Глиняный черепок с налитым в него салом чадил, освещая только небольшой круг возле себя. Люди стояли с сумрачными, скорбными лицами. Вдруг Батурин, покривившись так, словно он собирался заплакать, проговорил взволнованным шёпотом:
– Виноград. Это он про виноград рассказывает. Фрукт такой есть, господа кушают. Его оттуда, с Кавказу, и привозят. Вон по чему затосковал. Захотелось, значит, родину чем вспомнить.
И вздохнул тяжело.
В толпе ответили тоже вздохом. Кто-то отвернулся и тихо отошёл в сторону. В тишине стонал и метался Багир, бредя о зажжённых солнцем виноградниках, о небе, золотистом, как парча, и голубом, как атлас. Ночью он умер.
А через неделю его место на нарах рядом с Батуриным занял новый жилец, бывший старший унтер-офицер гарнизонной команды Илья Потапов.
XIV
Харьковского белого уланского полка отставной штаб-ротмистр Нигорин, Никодим Васильевич, появился в столице зимой прошлого, 1835 года.
Вся движимость у него, как приехал, заключалась в старом черешневом чубуке, поношенной изрядно венгерке да крепостном человеке Фивке, то есть Феофилакте. Почему при таком состоянии он решил доживать свои остатние годы в Петербурге, было решительно непонятно. Однако это было сделано, по-видимому, не без основания.
Не прошло и полугода, как его имя стало известным всему Петербургу. К Нигорину, не считаясь часом, ночью после бала или маскарада, на рассвете после островов могла ввалиться шумная банда молодых повес, и гостеприимный хозяин неизменно, в каком бы виде и состоянии его ни застали, гремел испитым басом:
– Милости прошу! Для веселья и вина готов остаться и без сна.
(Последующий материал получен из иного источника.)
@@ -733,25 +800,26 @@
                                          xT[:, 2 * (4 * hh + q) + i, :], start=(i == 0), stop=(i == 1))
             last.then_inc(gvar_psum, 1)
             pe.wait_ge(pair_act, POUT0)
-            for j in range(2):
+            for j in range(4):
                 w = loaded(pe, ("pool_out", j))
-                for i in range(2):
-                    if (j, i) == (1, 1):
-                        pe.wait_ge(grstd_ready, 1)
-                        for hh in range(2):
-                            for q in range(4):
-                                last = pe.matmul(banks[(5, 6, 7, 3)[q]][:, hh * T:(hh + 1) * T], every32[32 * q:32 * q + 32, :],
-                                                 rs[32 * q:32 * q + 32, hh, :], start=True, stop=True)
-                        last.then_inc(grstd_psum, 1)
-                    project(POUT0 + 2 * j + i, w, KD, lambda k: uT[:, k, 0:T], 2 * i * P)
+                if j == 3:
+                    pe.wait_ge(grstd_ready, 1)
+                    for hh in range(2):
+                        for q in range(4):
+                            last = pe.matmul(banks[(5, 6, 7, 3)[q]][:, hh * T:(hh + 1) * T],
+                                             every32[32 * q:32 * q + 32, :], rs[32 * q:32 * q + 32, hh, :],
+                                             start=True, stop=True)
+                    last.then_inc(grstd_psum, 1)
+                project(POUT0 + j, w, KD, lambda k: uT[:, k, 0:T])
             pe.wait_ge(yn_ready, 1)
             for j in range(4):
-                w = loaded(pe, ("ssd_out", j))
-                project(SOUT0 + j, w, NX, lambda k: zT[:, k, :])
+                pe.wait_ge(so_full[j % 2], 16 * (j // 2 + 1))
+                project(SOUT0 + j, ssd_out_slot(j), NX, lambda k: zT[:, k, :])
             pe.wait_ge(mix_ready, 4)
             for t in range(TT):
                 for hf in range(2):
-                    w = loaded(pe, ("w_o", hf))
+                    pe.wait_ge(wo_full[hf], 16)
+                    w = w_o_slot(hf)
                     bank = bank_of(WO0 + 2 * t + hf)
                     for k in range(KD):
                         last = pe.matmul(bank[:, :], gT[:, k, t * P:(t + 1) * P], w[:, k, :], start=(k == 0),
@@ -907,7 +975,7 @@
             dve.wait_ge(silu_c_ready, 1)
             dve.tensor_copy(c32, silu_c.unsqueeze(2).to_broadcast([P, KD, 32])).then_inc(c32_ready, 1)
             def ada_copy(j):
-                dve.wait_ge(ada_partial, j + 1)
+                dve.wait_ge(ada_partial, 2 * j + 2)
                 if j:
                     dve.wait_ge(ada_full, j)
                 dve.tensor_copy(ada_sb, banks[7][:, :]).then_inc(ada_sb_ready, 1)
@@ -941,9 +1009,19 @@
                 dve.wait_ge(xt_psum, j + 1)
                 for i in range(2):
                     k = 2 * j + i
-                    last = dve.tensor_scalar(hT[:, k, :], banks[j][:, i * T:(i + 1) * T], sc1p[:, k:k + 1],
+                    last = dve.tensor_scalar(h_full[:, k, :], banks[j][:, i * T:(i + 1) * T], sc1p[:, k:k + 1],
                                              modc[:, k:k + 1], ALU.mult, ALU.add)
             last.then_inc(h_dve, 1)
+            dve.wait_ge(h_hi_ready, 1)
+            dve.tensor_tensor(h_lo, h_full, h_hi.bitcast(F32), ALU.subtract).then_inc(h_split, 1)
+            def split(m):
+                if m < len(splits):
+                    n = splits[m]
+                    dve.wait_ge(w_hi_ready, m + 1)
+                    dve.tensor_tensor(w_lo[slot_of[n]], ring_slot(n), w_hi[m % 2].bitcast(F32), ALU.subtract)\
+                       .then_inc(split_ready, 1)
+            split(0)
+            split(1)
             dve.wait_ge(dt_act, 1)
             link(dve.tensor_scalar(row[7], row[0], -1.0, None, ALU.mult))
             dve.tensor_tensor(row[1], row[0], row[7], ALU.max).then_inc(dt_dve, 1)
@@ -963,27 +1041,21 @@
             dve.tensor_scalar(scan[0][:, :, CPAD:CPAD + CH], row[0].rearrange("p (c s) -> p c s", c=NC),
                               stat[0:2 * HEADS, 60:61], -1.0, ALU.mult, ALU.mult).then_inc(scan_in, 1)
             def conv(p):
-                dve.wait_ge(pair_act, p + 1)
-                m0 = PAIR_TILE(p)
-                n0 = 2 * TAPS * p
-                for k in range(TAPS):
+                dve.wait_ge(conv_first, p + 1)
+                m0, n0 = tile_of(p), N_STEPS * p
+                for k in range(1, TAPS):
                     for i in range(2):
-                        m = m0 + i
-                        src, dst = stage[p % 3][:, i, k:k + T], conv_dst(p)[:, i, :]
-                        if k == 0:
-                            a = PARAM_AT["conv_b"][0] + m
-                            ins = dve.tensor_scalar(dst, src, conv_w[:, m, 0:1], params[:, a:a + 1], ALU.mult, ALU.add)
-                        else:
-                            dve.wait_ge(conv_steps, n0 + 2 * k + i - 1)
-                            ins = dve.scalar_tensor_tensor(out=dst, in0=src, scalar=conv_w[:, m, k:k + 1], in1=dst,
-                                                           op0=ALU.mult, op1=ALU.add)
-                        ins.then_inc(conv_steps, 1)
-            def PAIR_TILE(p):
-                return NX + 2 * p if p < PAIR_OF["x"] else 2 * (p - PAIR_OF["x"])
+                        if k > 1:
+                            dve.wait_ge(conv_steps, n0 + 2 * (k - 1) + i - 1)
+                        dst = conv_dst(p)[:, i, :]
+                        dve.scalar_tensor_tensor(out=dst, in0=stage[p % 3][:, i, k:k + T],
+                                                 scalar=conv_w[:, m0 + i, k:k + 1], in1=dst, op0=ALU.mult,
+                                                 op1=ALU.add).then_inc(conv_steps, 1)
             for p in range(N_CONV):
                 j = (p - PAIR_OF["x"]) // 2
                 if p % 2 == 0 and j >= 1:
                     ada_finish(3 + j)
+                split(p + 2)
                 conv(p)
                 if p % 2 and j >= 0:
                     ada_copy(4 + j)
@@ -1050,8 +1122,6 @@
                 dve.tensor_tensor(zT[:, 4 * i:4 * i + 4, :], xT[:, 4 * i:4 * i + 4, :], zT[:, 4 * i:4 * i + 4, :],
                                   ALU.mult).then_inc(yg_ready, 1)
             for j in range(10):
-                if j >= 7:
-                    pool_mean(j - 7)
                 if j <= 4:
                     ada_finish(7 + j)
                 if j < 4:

Дом Никодима Васильевича был открыт для всех. Представлен ли ты или не представлен хозяину, зван или не зван, – но в любой час дня и ночи там можно было найти и весёлую компанию, и карты, и вино, и много ещё такого, за чем не ленились приезжать сюда даже с островов.
Евгений Петрович Самсонов обо всём этом только слышал. Незабываемый отныне для него праздник в доме Львовых повлёк за собой шесть долгих, полных обременительной суеты, месяцев жениховства.
Так было до декабря. В декабре неожиданно свалился от простуды старик Львов. Болезнь оказалась серьёзной. Врачи предупредили домашних о возможности печального исхода, и Надежда Фёдоровна не оставляла больного отца, пребывая в родительском доме целыми сутками. Жизнь Евгения Петровича оказалась нарушенной.